4. Mean Absolute Percentage Error (MAPE)

MAPE is the average absolute percentage difference between the predicted value and the observed data (IBM, 2023). MAPE is useful for understanding the extent of errors relative to the actual magnitude. The formula for calculating MAPE is as follows:

MAPE = \frac{1}{n} \sum_{i=1}^{n} \left| \frac{y_i - \hat{y}_i}{y_i} \right| \times 100\%

In the case of stock price prediction I've done, stock prices can vary from a few dollars to hundreds or even thousands of dollars.
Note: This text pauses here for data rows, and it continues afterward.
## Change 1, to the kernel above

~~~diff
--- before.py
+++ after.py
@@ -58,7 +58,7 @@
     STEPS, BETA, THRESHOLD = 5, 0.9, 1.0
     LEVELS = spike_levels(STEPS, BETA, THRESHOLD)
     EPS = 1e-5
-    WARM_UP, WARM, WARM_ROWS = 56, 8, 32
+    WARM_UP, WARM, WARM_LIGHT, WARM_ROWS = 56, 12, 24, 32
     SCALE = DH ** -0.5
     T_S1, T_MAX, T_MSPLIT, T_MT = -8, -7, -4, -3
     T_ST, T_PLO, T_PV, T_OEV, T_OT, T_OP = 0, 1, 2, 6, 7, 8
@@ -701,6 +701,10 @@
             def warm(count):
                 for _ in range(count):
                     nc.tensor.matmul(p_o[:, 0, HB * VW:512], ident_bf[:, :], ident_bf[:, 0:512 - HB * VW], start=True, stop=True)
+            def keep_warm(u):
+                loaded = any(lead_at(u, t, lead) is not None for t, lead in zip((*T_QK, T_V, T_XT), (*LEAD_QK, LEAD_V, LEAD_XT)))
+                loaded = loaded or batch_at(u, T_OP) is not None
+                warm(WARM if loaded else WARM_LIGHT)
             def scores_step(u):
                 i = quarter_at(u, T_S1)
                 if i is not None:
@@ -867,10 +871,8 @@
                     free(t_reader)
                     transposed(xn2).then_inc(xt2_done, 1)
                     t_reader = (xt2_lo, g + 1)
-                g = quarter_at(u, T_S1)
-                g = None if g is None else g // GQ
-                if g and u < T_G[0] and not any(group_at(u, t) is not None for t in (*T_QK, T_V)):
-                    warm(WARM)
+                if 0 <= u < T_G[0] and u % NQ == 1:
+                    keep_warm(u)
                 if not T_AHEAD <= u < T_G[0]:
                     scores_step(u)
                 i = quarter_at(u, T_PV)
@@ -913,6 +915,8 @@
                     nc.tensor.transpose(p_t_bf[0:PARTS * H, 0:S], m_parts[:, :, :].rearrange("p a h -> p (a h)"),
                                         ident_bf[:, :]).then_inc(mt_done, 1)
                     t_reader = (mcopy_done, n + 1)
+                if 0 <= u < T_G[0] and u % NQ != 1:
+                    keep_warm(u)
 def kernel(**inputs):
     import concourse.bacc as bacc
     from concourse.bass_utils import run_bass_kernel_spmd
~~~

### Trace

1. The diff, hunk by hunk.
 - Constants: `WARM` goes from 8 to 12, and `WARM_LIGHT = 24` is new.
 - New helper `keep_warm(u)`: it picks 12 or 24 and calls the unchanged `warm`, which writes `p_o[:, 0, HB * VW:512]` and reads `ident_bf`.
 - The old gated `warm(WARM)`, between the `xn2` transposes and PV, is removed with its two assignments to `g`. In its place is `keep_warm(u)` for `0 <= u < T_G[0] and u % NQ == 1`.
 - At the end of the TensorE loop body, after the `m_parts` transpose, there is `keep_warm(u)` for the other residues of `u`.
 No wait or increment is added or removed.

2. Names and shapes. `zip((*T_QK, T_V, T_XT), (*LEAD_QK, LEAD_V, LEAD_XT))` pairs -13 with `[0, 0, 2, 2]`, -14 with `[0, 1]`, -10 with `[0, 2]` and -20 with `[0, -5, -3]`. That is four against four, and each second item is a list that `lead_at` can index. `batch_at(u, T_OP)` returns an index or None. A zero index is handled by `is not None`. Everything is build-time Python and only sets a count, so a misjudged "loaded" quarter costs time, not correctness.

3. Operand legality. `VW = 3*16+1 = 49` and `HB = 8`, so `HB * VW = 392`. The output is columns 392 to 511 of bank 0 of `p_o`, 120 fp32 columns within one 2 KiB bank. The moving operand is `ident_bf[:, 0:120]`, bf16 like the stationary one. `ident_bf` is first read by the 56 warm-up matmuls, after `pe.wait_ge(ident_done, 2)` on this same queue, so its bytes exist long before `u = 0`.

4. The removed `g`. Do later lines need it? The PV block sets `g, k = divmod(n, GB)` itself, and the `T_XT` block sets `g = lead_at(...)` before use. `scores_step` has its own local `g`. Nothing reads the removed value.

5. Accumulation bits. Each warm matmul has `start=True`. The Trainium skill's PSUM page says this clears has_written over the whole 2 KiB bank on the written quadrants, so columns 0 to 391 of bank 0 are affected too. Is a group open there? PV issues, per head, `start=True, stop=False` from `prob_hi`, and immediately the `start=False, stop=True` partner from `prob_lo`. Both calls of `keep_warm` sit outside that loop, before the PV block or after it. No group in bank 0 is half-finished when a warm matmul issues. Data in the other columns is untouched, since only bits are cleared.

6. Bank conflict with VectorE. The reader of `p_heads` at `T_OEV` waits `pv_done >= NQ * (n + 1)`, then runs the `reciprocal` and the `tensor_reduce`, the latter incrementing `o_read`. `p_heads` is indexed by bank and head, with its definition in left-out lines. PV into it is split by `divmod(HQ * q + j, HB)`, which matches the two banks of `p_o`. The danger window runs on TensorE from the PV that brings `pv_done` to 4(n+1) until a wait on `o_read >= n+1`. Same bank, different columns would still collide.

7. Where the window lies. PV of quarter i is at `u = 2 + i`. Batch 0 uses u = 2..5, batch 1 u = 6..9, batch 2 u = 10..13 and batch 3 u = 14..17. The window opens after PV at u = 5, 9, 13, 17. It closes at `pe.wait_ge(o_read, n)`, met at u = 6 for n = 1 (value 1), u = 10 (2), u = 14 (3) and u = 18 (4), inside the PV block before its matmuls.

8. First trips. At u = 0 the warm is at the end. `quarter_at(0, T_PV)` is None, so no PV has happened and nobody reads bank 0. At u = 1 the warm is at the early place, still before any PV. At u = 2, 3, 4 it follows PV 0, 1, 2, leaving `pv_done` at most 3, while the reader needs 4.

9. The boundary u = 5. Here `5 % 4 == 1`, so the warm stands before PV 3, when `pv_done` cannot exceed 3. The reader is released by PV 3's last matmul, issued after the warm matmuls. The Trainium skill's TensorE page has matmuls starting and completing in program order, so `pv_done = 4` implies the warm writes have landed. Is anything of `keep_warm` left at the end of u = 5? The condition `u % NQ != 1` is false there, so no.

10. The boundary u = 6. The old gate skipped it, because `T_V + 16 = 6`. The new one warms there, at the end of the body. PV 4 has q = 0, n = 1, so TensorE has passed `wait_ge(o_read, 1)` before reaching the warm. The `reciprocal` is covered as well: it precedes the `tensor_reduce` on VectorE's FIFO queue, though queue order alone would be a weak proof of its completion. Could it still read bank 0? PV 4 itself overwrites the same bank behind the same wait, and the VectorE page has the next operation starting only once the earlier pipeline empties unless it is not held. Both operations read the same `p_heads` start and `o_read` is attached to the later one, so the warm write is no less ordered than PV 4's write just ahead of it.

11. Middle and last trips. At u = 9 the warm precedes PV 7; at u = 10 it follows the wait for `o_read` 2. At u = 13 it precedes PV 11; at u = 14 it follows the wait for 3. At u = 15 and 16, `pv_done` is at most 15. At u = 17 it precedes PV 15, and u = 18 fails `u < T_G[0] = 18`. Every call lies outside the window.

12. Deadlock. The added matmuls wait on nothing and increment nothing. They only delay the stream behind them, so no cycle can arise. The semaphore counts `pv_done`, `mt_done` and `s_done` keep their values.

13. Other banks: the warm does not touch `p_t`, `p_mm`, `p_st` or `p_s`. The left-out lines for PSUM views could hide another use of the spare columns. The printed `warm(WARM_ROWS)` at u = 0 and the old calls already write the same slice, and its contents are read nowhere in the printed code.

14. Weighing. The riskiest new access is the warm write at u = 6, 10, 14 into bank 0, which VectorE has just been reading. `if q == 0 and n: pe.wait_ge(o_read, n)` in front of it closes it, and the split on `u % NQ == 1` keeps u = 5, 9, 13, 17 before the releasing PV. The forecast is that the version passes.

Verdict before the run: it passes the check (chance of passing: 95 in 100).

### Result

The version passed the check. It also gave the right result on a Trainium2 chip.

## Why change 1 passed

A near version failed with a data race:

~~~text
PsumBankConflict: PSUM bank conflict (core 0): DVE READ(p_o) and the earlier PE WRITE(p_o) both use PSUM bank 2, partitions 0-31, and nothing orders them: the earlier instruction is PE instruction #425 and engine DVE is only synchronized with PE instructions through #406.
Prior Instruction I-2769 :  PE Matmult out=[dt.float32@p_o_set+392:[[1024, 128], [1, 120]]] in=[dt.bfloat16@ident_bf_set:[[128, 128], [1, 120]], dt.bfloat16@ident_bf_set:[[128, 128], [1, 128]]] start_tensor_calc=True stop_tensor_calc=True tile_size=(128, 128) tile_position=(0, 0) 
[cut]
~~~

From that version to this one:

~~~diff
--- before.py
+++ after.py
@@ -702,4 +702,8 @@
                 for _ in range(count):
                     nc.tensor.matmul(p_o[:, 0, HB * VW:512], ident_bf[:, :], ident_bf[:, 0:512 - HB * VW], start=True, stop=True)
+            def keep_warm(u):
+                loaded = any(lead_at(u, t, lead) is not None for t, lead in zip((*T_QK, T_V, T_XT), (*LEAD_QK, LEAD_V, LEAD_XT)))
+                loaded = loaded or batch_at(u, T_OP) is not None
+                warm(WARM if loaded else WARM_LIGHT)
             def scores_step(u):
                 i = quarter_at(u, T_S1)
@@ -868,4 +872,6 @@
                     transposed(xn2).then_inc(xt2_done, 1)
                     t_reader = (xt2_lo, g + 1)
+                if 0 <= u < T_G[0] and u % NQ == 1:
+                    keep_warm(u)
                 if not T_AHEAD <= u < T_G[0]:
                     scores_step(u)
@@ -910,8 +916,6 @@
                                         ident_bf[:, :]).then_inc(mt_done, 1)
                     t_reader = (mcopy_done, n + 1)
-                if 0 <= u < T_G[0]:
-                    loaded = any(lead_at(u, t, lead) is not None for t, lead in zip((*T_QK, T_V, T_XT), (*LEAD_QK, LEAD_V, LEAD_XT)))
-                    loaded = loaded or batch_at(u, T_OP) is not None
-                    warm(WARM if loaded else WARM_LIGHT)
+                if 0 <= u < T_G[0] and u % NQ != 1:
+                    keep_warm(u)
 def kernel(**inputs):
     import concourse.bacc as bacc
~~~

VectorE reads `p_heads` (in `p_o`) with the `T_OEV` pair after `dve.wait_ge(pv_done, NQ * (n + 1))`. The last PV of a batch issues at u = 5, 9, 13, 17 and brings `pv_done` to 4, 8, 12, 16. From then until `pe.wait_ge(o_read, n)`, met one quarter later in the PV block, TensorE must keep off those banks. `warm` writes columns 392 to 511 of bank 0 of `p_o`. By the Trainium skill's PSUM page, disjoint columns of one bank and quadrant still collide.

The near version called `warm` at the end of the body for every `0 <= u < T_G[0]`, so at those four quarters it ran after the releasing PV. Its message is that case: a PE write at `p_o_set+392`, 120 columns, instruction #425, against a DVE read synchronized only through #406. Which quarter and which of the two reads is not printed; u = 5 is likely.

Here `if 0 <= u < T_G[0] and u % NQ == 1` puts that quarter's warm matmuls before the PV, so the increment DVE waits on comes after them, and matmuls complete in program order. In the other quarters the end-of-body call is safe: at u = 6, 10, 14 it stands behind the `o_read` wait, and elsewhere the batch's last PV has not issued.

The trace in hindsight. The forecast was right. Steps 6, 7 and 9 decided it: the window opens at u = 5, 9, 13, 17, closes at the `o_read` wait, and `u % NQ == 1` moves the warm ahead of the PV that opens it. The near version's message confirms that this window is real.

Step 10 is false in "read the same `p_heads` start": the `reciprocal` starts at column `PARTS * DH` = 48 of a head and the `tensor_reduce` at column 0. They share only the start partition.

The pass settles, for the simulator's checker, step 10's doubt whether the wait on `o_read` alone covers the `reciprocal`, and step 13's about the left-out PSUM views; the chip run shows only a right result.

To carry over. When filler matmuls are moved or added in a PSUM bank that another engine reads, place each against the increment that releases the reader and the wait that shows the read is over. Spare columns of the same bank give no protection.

Because Root Mean Squared Error (RMSE) measures errors in the same unit as the predicted variable, the RMSE value can be unintuitive to interpret when dealing with data with a very wide range of values like this.

In such cases, it is more advisable to use other more appropriate evaluation metrics, such as MAPE. MAPE measures relative errors as a percentage of the actual value, thus providing a better understanding of how accurate our predictions are relative to the different ranges of stock values.

5. R-squared (R2)

R-squared is the proportion of the variance in the dependent variable that is predictable from the independent variable(s). The value of R2 ranges from 0 to 1, where 1 indicates a perfect fit of the model to the data.

R^2 = 1 - \frac{\sum_{i=1}^{n} (y_i - \hat{y}_i)^2}{\sum_{i=1}^{n} (y_i - \bar{y})^2}

R2 can be used as one of the criteria to validate regression models. The higher the R2 value, the better the model fits the data and the more valid the model is.

In its use, R2 should be used in conjunction with other evaluation metrics such as Mean Squared Error (MSE) or Mean Absolute Error (MAE) to gain a more complete understanding of the performance of regression models.